BRIEF: Nothing but a number is expected: the count of lines in the data below that include "SPLIT".

INPUT DATA:
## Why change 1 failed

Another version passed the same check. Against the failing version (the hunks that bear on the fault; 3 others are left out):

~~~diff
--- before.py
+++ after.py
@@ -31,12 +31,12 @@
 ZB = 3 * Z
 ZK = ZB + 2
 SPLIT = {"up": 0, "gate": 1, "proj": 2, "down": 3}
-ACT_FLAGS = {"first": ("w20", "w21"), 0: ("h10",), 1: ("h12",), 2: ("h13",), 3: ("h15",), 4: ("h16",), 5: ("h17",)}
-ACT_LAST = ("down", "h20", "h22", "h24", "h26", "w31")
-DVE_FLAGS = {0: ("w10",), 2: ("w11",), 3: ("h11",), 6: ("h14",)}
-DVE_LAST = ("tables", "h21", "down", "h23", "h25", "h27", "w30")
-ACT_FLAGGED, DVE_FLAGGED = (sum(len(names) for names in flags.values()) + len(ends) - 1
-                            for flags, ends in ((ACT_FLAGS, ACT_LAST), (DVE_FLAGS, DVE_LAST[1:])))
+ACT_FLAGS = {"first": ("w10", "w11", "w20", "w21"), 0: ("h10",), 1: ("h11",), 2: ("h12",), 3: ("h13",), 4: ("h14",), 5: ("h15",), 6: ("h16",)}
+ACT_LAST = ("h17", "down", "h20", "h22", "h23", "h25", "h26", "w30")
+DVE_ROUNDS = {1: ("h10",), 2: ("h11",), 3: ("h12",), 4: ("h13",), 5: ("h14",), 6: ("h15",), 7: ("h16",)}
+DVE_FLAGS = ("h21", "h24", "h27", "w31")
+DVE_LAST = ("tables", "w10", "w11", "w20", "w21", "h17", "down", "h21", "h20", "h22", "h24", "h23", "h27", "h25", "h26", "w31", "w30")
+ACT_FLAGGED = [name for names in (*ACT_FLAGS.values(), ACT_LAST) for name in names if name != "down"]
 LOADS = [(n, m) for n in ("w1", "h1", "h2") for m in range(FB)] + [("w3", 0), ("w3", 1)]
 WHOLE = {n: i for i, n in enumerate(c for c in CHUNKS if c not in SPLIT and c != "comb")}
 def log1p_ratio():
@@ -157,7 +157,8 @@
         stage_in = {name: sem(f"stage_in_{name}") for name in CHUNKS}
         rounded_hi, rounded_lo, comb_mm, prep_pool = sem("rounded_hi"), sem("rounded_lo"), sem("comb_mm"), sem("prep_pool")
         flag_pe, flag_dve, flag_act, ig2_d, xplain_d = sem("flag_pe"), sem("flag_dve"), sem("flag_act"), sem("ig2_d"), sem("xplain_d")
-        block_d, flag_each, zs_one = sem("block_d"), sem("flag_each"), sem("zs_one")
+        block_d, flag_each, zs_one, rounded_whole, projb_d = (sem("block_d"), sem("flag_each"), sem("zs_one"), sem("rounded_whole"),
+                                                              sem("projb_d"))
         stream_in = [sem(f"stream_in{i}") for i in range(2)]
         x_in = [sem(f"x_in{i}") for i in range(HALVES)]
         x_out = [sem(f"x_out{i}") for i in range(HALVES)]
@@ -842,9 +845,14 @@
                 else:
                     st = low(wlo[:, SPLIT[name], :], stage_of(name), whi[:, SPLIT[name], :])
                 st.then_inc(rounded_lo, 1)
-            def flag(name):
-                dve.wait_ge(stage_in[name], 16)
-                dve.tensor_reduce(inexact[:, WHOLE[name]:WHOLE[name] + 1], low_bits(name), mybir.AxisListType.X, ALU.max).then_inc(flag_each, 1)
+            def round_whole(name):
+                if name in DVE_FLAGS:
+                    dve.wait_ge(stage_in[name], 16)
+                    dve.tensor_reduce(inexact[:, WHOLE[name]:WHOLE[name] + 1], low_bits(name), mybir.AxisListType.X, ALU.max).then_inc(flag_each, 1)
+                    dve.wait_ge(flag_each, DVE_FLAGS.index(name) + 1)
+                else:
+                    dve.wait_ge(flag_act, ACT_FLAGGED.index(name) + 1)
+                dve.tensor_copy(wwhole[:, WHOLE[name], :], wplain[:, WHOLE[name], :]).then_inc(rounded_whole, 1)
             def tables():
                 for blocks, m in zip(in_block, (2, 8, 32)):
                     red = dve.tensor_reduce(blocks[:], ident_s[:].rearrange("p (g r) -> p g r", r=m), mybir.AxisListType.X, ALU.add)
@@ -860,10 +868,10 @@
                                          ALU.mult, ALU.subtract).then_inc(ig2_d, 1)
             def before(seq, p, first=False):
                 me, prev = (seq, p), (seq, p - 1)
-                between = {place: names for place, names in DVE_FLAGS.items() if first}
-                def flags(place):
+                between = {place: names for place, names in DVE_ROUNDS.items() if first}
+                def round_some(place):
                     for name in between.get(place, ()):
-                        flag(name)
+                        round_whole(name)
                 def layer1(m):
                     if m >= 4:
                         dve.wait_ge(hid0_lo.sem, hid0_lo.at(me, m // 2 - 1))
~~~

TASK ANSWER: 3